▶ **Your task**: Output only the lines of the entries that follow, starting at the one with "- The 10 us" and running down to the one with "The prediction said", both included and unchanged.

Records from a data source
○ ○ ○

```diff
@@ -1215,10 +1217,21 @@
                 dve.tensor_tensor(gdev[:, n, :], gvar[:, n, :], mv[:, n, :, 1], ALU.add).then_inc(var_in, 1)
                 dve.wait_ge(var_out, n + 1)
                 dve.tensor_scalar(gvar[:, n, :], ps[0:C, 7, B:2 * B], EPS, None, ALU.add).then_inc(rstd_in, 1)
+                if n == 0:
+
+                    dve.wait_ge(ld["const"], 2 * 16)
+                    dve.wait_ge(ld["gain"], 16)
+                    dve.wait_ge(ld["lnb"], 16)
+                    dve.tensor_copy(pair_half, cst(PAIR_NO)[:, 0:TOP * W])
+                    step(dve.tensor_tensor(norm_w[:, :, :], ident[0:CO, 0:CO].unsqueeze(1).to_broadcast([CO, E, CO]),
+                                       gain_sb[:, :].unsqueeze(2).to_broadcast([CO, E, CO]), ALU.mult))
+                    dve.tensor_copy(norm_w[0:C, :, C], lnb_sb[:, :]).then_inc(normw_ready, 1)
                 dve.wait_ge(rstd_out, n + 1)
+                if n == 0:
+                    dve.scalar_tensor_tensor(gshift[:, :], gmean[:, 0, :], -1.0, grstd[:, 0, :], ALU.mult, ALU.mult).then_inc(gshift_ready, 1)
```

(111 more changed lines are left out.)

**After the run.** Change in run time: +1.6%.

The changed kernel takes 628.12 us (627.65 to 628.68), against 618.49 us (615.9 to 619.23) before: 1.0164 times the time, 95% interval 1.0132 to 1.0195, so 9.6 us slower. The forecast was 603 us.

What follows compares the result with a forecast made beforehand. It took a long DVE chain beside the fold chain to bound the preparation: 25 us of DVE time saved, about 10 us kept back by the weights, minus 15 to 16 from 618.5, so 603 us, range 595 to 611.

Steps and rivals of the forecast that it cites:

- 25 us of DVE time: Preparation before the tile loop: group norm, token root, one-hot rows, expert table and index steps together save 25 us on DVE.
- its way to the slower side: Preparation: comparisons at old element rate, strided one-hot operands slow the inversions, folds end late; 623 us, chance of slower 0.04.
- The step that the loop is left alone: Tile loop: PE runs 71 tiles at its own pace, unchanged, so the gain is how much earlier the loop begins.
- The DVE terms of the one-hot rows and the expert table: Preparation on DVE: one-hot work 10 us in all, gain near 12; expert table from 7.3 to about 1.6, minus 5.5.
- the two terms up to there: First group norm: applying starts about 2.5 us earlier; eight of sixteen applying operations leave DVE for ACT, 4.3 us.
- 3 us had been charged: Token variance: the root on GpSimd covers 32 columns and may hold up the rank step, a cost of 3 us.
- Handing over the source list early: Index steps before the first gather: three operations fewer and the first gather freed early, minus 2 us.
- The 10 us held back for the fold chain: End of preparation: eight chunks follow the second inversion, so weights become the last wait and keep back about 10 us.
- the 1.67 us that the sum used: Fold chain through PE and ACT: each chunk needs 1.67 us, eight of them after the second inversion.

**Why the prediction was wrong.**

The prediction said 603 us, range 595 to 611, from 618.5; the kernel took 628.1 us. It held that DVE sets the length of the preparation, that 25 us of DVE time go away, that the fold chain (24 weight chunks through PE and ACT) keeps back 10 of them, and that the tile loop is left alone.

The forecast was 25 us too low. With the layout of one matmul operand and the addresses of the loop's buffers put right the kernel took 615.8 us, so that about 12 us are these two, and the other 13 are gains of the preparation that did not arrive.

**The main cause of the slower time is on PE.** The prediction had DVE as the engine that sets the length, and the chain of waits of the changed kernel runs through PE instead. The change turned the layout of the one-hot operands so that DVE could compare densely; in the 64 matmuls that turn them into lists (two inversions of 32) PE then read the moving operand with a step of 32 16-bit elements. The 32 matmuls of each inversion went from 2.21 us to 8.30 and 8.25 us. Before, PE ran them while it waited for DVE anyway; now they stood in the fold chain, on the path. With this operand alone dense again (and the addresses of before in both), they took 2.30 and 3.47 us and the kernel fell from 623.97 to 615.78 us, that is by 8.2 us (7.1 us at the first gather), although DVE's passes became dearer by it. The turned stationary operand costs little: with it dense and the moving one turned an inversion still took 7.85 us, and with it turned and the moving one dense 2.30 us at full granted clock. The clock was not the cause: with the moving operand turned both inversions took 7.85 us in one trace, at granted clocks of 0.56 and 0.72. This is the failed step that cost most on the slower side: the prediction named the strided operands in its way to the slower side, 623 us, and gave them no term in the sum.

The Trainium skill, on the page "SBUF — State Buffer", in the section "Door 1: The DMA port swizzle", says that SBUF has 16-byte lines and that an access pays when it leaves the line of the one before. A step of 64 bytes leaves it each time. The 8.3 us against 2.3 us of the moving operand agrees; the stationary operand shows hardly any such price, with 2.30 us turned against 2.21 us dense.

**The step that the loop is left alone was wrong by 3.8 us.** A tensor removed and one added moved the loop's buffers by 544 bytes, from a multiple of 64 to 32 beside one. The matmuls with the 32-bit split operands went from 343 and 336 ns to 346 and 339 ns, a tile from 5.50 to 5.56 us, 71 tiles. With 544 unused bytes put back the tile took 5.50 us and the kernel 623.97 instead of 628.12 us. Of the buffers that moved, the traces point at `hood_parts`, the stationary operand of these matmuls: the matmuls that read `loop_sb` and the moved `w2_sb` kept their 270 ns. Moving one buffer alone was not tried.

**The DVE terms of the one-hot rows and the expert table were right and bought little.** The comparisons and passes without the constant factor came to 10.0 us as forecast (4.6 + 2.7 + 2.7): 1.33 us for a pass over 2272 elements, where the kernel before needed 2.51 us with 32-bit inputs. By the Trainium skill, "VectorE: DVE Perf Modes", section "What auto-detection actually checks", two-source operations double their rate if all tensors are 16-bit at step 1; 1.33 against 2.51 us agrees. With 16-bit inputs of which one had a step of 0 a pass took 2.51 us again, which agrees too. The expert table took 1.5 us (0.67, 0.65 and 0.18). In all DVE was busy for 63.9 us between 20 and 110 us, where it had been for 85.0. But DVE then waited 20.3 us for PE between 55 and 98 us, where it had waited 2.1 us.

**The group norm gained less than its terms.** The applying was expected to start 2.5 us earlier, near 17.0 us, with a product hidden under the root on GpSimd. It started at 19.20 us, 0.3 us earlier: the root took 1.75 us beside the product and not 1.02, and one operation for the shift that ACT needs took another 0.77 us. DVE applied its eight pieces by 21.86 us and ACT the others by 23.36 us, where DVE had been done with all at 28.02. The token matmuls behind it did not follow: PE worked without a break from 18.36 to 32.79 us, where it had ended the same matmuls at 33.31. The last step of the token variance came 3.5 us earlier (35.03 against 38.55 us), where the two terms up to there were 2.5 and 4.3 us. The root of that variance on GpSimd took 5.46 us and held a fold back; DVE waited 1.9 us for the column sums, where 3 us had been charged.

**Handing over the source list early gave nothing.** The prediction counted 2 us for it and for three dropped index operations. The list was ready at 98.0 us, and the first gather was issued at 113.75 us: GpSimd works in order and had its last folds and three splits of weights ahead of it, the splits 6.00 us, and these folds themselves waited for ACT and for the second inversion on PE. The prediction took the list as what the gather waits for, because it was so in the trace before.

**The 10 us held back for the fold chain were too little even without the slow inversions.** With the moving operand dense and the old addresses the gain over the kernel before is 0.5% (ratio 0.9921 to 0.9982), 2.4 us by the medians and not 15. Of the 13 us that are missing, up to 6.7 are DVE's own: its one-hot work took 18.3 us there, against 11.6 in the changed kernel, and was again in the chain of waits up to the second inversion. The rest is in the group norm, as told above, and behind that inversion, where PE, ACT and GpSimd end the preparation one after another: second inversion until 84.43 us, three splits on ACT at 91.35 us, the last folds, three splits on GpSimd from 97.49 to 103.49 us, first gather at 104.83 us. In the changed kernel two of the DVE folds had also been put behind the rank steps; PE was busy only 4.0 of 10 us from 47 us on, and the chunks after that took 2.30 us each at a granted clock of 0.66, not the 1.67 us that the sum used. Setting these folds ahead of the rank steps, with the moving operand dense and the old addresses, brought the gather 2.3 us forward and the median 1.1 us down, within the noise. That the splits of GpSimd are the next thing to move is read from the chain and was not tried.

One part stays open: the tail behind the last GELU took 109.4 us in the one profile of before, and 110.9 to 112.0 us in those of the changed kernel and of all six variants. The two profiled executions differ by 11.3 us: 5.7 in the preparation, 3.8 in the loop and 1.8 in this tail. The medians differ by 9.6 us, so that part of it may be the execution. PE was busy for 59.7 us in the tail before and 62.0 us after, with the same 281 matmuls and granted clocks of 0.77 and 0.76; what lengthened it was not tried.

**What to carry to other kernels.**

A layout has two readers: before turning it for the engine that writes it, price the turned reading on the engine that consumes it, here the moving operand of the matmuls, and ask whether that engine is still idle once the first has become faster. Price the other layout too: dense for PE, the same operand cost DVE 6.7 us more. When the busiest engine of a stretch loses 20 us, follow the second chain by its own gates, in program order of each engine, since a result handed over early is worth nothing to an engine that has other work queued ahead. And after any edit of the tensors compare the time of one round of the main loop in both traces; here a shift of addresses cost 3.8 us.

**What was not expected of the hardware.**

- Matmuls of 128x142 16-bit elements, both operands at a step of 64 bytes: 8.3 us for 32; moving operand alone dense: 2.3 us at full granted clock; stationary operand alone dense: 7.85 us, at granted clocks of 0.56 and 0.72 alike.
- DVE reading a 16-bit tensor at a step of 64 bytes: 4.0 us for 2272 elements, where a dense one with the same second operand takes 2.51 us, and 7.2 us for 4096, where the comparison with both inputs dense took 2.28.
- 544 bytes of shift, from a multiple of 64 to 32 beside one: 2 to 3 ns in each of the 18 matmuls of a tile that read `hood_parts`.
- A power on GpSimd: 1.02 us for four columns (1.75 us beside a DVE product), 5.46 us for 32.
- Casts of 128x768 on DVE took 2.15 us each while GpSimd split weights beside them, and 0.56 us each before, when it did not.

○ ○ ○

▶ **Written solution**:
- The 10 us held back for the fold chain: End of preparation: eight chunks follow the second inversion, so weights become the last wait and keep back about 10 us.
- the 1.67 us that the sum used: Fold chain through PE and ACT: each chunk needs 1.67 us, eight of them after the second inversion.

**Why the prediction was wrong.**

The prediction said 603 us, range 595 to 611, from 618.5; the kernel took 628.1 us. It held that DVE sets the length of the preparation, that 25 us of DVE time go away, that the fold chain (24 weight chunks through PE and ACT) keeps back 10 of them, and that the tile loop is left alone.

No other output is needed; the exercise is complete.